Task description >>
Report all lines of the records that contain "mean".

Input data >>

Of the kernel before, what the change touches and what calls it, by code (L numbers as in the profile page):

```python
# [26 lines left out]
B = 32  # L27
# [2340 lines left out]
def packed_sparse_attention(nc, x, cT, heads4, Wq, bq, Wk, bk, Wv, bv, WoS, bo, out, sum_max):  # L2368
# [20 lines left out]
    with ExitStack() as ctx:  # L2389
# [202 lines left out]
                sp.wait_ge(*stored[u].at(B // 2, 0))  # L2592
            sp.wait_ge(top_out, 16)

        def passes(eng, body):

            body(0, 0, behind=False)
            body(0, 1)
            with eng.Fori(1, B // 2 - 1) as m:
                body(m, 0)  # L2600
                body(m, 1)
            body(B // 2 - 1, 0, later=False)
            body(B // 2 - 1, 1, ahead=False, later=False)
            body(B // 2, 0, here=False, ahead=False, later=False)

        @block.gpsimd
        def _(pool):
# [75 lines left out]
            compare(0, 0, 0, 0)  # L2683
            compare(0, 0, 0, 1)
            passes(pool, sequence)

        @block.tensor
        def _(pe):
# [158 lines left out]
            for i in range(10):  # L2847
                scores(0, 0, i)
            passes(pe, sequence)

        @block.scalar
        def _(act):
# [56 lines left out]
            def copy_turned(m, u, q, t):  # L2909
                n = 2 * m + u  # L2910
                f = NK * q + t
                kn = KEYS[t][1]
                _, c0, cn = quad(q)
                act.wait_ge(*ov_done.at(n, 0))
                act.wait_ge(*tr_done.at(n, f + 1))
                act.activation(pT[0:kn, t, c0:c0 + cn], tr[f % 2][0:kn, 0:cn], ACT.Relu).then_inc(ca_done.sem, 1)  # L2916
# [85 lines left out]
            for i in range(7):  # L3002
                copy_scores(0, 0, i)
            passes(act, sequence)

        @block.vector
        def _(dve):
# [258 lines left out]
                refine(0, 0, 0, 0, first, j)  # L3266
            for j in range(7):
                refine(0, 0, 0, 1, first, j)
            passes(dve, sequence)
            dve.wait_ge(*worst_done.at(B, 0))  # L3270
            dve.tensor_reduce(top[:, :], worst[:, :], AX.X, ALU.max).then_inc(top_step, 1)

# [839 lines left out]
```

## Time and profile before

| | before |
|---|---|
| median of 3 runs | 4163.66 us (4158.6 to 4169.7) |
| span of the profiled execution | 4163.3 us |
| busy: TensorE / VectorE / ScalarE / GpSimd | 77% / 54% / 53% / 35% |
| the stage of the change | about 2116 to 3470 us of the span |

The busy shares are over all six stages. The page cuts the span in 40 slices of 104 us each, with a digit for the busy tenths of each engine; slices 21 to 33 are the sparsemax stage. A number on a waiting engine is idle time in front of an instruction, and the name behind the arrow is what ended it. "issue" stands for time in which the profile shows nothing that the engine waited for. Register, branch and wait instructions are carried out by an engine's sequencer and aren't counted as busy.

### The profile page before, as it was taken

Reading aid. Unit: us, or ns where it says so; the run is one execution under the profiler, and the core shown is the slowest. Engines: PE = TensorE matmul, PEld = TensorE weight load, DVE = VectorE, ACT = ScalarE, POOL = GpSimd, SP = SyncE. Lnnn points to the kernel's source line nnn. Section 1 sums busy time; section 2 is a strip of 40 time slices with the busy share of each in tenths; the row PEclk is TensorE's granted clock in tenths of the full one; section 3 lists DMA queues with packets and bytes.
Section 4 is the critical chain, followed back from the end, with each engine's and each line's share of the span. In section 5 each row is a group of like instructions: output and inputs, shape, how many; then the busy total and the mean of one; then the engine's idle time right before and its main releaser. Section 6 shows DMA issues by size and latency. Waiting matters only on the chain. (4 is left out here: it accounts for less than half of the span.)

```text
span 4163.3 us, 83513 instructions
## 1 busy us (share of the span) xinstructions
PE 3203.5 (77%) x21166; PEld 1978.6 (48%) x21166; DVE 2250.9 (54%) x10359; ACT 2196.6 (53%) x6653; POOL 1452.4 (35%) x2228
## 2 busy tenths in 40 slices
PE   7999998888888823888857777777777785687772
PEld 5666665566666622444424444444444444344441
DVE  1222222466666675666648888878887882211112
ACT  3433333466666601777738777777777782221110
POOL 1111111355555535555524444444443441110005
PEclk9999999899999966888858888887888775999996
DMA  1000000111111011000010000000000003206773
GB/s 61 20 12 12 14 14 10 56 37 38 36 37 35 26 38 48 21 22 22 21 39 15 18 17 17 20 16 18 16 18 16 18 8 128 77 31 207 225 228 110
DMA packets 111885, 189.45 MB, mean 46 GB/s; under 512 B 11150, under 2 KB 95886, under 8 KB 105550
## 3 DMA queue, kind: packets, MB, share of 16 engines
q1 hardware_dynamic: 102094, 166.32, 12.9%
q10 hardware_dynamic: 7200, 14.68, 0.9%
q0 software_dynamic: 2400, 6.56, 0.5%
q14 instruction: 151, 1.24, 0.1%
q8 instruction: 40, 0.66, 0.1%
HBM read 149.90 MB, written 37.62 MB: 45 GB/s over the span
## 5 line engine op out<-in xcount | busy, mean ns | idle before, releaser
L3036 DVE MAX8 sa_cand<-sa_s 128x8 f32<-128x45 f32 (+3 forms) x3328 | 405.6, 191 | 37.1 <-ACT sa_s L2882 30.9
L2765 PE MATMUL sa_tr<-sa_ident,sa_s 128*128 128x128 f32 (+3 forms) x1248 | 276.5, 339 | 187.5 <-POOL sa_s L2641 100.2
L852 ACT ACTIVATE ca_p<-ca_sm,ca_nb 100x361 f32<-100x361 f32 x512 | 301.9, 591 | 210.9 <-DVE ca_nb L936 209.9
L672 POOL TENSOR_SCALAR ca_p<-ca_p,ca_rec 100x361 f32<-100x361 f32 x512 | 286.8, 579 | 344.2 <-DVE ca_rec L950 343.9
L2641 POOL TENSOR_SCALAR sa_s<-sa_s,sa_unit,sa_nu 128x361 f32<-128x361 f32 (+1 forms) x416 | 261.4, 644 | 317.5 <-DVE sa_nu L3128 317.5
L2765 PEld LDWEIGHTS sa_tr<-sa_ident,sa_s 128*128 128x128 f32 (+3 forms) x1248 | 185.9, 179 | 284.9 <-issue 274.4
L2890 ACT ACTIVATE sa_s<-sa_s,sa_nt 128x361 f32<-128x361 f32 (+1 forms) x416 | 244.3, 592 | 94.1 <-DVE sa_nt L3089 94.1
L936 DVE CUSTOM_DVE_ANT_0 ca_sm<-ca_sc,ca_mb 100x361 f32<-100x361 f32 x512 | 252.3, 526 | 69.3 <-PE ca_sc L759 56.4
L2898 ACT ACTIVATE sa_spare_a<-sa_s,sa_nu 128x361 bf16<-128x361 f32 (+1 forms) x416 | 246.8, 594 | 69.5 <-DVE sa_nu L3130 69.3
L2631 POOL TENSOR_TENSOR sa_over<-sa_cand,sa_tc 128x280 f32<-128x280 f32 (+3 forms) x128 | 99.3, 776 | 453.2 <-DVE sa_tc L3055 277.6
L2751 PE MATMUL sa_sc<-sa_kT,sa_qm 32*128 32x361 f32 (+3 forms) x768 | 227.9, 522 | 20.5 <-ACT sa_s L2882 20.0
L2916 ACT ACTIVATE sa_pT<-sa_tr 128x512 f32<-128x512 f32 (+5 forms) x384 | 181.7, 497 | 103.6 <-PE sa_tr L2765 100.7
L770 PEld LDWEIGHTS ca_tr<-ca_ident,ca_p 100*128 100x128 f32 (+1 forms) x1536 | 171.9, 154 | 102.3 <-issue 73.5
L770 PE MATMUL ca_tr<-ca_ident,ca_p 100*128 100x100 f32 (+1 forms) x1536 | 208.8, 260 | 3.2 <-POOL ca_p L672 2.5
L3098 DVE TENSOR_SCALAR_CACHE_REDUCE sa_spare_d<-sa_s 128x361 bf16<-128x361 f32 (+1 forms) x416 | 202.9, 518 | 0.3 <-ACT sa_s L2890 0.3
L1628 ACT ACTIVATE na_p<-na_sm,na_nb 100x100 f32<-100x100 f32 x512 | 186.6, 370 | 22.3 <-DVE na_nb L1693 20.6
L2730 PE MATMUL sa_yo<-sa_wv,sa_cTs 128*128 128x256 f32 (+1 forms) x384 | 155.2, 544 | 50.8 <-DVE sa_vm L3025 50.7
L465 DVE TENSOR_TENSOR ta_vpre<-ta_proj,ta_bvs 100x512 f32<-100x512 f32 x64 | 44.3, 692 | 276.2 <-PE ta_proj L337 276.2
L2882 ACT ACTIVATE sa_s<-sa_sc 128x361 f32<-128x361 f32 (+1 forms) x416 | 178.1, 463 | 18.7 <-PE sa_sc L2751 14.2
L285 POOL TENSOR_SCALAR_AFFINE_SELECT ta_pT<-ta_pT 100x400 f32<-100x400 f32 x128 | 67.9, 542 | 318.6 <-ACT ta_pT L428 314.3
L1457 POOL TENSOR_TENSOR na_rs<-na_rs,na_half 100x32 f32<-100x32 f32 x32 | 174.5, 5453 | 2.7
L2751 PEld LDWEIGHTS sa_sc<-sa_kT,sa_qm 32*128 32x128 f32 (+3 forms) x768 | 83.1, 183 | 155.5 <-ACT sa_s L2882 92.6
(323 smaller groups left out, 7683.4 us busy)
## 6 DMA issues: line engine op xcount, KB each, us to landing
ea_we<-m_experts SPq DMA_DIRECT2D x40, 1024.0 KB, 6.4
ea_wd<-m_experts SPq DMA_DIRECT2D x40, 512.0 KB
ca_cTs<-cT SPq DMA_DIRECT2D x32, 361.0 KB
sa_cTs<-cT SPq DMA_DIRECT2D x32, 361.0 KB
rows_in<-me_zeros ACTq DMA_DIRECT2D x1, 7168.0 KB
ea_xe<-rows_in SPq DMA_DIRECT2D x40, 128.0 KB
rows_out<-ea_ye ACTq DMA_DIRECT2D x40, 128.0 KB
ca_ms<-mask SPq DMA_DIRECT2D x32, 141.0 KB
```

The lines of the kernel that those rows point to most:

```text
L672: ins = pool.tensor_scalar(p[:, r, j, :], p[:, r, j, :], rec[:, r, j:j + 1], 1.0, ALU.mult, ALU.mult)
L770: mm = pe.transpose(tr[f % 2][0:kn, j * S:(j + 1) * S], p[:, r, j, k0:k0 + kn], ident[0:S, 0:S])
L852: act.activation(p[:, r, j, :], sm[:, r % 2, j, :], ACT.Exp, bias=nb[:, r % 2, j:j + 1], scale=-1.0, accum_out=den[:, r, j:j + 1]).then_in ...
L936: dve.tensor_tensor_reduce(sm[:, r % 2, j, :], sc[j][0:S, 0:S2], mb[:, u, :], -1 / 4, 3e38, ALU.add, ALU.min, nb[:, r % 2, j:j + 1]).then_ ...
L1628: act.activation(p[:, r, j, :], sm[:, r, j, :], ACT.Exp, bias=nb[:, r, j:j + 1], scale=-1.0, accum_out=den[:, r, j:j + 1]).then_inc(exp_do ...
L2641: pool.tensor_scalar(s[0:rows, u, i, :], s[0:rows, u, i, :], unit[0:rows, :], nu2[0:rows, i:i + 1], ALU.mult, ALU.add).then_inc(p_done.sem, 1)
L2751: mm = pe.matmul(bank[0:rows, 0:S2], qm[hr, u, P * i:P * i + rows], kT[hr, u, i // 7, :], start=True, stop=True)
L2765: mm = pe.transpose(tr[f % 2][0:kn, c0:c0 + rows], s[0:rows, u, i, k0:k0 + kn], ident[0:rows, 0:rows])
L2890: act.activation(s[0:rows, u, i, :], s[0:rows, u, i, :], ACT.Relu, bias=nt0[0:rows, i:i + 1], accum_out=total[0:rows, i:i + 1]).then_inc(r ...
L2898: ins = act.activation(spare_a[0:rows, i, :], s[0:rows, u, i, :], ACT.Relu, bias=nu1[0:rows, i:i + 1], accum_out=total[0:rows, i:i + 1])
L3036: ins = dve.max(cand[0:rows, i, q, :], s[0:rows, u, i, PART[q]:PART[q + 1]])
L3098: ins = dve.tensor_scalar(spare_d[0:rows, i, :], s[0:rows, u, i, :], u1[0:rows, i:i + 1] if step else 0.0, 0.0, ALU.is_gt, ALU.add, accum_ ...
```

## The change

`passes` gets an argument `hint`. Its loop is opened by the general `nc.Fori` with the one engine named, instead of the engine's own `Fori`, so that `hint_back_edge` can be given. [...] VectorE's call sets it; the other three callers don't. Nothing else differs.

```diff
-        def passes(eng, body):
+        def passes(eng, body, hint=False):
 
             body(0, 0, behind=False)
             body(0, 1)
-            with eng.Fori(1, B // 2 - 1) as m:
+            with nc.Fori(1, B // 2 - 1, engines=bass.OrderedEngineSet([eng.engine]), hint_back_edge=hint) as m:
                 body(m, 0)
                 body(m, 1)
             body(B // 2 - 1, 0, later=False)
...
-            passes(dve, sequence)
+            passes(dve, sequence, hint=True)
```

Response >>
Section 4 is the critical chain, followed back from the end, with each engine's and each line's share of the span. In section 5 each row is a group of like instructions: output and inputs, shape, how many; then the busy total and the mean of one; then the engine's idle time right before and its main releaser. Section 6 shows DMA issues by size and latency. Waiting matters only on the chain. (4 is left out here: it accounts for less than half of the span.)
DMA packets 111885, 189.45 MB, mean 46 GB/s; under 512 B 11150, under 2 KB 95886, under 8 KB 105550
## 5 line engine op out<-in xcount | busy, mean ns | idle before, releaser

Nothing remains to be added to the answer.